Noah took a breath. “I’m sure it’s fascinating.”
Professor Foster smiled. “It’s well enough.” He looked away again, at the ceiling—at nothing, as far as Noah could tell.
“There’s always this man, a lord, or sometimes a prosperous tradesman, a fisherman. His town is by the sea, of course. These stories always come from coastal communities.
“One day the lord finds a sealskin on the beach. It’s large and beautiful, and he takes it with him, thinking he could make a coat of it or some such thing. But as he walks home, he begins to hear soft footsteps behind him.
“He turns and sees this gorgeous woman standing there, staring at him, with more love in her simple dark eyes than he’d ever seen in a human woman’s—not that he wanted for female company, powerful as he was. But this woman, she looks at him as if he’s her god.
“So he invites her to come home with him. She does, and they marry, and soon they have children.” Professor Foster stopped for a moment, thinking. “They have beautiful children, and they love them. The lord always keeps the sealskin in his chest, to remember the day he met his wife—his true love, what have you.” He waved a hand absentmindedly and cleared his throat. “But one day, one of the children is going through the lord’s chest, and he finds the skin. He brings it to his mother and asks her what it is.
“The woman snatches the skin from her child’s hands and runs, never so much as looking back. She’s lost to the sea—a seal-woman, a selkie. She abandons her husband and children, just like that. She leaves them. They never hear from her again.”
The professor’s fingernail tapped an erratic ting against his empty wineglass. “So. The moral of the story. If you find a sealskin, you damn well hold on to it. Even those primitive cultures knew sealskins were precious, life-changing.” He took a breath. “The end.”
Noah realized he’d been staring at his fork. He exhaled, slowly, carefully, and looked up. He wondered if the selkie stories would follow him wherever he went now. He wondered if Professor Foster had ever heard another version.
He was suddenly desperate to change the subject. “What kind of dog do you have, Professor?”
“Oh.” He frowned. “She’s just a mutt. I adopted her.”
“That’s nice.” Noah tried to smile.
He shrugged. “She needed a home.”
Noah nodded absently. Professor Foster’s version of the story had disturbed him—had frightened him, even. How could he take the fisherman’s side? But Professor Foster was a man Noah had wanted to work with for years—a good man. He just knew the wrong version of the story.
He heard another thump upstairs.
“Damn it!” Professor Foster dropped his fork. “The stupid bitch is always knocking over my furniture.” He stood up. “Next time I’m going purebred.” He chuckled.
Noah listened to him walk upstairs again, then heard another smack, another warning. The dog was silent.
When Professor Foster came back downstairs, his face was grim, but he smiled when he saw Noah. “Now let’s start talking about the projects I can give you. I’m glad you’re here,” he said.
Noah wished he could say the same.
twenty-four
R
ONAN
shoved his sealskin down his hips and tugged on the human clothes Maebh had given him.
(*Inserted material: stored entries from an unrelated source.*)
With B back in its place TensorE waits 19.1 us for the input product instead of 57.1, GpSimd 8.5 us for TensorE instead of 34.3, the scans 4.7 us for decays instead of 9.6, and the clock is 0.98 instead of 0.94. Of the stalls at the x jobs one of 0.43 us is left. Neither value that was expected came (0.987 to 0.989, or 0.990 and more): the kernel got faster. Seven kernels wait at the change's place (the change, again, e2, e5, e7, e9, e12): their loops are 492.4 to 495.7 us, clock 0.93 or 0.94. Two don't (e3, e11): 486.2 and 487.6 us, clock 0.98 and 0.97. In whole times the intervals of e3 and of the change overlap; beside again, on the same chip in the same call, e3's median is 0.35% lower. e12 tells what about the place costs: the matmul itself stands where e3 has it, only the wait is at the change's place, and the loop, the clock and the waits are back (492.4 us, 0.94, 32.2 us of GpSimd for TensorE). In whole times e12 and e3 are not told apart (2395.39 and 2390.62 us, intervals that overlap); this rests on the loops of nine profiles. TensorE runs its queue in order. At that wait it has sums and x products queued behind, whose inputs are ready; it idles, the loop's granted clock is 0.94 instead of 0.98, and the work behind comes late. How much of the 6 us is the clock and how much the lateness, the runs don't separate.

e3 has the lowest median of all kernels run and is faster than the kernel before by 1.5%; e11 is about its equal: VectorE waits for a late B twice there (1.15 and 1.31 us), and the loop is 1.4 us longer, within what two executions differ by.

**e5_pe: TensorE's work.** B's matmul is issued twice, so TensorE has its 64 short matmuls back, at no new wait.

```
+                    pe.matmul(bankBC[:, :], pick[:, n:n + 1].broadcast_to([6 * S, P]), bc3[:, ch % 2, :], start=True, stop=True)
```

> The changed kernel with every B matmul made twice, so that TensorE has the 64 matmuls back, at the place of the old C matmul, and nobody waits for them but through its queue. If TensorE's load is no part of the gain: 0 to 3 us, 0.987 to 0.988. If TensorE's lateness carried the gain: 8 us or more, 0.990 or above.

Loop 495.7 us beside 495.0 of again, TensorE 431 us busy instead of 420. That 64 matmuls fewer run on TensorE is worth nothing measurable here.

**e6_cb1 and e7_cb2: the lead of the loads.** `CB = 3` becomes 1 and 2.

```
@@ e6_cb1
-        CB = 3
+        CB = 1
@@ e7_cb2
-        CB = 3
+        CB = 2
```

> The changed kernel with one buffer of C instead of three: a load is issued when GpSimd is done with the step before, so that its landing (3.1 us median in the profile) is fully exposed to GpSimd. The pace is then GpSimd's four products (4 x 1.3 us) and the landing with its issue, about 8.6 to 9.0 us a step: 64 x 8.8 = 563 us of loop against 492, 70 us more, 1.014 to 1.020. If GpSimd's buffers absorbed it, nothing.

They belonged to that boy—Noah—and they were much too narrow and long for him. They smelled like the big building on Appledore and all its dead fish and strange chemicals. His biceps bulged in Noah’s constricting sleeves, and Ronan had to roll up the jeans’ cuffs.
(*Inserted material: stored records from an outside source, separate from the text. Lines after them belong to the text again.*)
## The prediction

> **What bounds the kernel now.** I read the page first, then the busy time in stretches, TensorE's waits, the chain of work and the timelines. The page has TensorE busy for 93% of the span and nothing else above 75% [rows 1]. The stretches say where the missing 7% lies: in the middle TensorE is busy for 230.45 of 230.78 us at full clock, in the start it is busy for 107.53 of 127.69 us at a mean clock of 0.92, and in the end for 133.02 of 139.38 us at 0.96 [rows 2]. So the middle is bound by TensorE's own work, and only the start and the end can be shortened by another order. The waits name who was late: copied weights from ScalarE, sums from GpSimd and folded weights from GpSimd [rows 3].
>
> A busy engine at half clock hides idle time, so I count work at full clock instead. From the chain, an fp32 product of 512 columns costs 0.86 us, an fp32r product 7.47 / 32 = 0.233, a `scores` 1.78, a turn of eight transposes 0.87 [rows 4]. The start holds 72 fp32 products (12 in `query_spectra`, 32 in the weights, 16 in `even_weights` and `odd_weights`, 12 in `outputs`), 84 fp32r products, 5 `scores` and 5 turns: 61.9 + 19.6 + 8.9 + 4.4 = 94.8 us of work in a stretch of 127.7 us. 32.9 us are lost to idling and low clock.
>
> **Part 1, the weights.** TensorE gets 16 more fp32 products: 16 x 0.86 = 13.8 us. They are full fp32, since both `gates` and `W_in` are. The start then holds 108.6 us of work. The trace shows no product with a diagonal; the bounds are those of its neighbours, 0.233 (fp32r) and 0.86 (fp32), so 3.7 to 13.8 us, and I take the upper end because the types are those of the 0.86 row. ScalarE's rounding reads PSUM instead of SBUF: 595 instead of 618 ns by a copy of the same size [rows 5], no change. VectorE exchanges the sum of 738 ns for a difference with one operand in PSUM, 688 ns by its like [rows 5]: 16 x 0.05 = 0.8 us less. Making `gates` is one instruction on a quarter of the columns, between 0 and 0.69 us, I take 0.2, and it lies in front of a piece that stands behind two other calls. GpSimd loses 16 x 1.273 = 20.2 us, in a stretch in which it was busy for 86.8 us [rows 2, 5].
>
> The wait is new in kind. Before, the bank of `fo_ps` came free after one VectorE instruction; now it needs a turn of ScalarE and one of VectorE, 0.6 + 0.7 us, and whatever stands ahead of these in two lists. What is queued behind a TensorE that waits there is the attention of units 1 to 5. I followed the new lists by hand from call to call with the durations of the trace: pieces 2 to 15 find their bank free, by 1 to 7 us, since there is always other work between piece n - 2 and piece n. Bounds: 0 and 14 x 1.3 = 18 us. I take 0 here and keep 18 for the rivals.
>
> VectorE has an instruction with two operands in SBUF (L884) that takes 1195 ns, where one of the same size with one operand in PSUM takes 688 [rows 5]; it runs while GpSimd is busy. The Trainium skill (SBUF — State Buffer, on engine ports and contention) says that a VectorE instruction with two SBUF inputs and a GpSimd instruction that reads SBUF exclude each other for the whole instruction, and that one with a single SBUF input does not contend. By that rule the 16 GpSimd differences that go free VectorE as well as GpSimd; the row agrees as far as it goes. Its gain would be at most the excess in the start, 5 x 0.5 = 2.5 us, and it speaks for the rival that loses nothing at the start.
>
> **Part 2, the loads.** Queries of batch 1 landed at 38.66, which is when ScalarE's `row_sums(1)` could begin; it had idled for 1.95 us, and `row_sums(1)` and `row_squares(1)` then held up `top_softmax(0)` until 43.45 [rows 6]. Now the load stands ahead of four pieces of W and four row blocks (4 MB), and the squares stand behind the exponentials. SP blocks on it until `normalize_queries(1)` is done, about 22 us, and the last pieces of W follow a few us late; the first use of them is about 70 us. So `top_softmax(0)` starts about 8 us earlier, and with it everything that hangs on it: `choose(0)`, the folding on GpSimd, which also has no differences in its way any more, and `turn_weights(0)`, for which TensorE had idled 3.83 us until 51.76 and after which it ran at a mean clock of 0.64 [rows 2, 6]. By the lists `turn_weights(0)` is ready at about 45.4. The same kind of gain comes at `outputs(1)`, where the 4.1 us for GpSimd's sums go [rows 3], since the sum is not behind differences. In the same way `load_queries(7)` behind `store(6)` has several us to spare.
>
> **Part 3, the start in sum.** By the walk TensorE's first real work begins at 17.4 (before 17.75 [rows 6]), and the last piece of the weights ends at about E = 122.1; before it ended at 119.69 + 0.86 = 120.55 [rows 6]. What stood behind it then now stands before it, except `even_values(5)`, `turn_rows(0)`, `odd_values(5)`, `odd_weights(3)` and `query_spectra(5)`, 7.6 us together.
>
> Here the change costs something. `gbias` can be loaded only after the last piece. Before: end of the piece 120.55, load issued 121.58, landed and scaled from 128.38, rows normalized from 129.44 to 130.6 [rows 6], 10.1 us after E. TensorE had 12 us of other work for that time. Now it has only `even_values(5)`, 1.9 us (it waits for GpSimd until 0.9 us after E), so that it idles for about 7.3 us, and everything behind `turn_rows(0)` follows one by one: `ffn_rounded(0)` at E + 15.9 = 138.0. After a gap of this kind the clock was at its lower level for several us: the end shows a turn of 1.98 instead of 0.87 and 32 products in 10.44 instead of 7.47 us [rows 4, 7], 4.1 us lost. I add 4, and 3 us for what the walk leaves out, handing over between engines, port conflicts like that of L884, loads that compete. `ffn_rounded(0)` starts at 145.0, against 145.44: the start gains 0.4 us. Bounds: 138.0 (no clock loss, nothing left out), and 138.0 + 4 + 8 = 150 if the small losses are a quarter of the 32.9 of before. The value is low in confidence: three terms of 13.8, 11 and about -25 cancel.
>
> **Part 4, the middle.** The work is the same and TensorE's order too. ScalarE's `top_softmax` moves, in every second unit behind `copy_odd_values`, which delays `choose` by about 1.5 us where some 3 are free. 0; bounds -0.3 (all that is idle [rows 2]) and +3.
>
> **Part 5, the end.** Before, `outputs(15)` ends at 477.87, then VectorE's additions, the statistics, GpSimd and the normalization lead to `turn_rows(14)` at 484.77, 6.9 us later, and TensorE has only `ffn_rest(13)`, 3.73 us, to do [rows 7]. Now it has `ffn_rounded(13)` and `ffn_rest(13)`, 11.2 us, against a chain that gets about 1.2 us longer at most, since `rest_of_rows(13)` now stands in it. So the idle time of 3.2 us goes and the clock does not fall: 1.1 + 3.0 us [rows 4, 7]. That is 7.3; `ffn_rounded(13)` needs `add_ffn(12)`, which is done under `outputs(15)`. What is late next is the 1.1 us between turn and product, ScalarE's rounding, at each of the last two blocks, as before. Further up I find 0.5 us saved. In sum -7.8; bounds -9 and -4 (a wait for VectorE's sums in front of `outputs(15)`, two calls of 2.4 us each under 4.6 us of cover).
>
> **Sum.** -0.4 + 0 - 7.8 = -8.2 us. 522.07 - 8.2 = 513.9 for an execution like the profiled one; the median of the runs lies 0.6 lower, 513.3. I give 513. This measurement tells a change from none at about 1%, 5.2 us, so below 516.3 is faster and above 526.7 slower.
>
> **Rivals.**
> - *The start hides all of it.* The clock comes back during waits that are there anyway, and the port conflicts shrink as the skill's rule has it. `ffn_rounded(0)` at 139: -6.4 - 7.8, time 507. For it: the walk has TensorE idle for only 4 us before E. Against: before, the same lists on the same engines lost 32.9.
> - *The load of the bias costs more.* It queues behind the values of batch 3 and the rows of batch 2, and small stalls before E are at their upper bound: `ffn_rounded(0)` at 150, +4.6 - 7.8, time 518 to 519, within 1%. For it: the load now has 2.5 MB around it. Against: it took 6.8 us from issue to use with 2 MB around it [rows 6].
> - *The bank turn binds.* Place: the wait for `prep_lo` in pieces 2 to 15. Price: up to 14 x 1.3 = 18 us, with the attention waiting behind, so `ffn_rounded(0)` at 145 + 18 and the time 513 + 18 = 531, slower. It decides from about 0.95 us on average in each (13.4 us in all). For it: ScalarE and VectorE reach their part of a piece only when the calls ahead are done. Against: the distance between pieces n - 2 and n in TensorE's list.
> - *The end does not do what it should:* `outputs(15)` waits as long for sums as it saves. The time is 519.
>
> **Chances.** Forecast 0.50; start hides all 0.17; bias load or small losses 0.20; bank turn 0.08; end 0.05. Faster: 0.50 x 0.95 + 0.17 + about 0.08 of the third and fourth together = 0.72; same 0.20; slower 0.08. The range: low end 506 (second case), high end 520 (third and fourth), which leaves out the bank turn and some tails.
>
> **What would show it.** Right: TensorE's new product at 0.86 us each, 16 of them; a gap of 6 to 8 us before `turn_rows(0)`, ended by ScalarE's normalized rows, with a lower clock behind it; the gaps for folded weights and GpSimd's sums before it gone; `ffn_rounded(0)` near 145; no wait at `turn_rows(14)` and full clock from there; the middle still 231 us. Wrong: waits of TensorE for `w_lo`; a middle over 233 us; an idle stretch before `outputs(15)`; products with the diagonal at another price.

“Pathetic,” he huffed, flexing his arms and hearing the shirt’s seams rip. He knotted his dreadlocks with a loose strip of cotton he tore from one of the sleeves. He rolled the pant cuffs once more, wishing they weren’t so tight around his calves.
He watched the humans leave the Center one by one. Mara said they’d leave early today for the idiotic human ceremony she was going to on Star. Ronan clenched his fists. The way humans danced, it was practically sacrilege. They had little grace and no focus, and it seemed they danced only to impress one another. He couldn’t imagine why Mara would want to join them, unless it had something to do with the skinny, weakling human whose clothes he’d borrowed. Maebh’s
insisting
she go was even harder to accept.
He wondered if the Elder was enjoying this, knowing Ronan had gotten what he wanted, only to lose his sister’s company during the ceremony. When she told the younglings, he had been flooded with relief. He remembered Mara’s first ceremony, only a few seasons after his own, and the happiness he’d seen on her face after her first change. Ronan wanted her to see that happen to the younglings; he wanted her to finally understand the joy that helping to raise her had brought him. He wanted her to be there when they saw the younglings’ human faces for the first time.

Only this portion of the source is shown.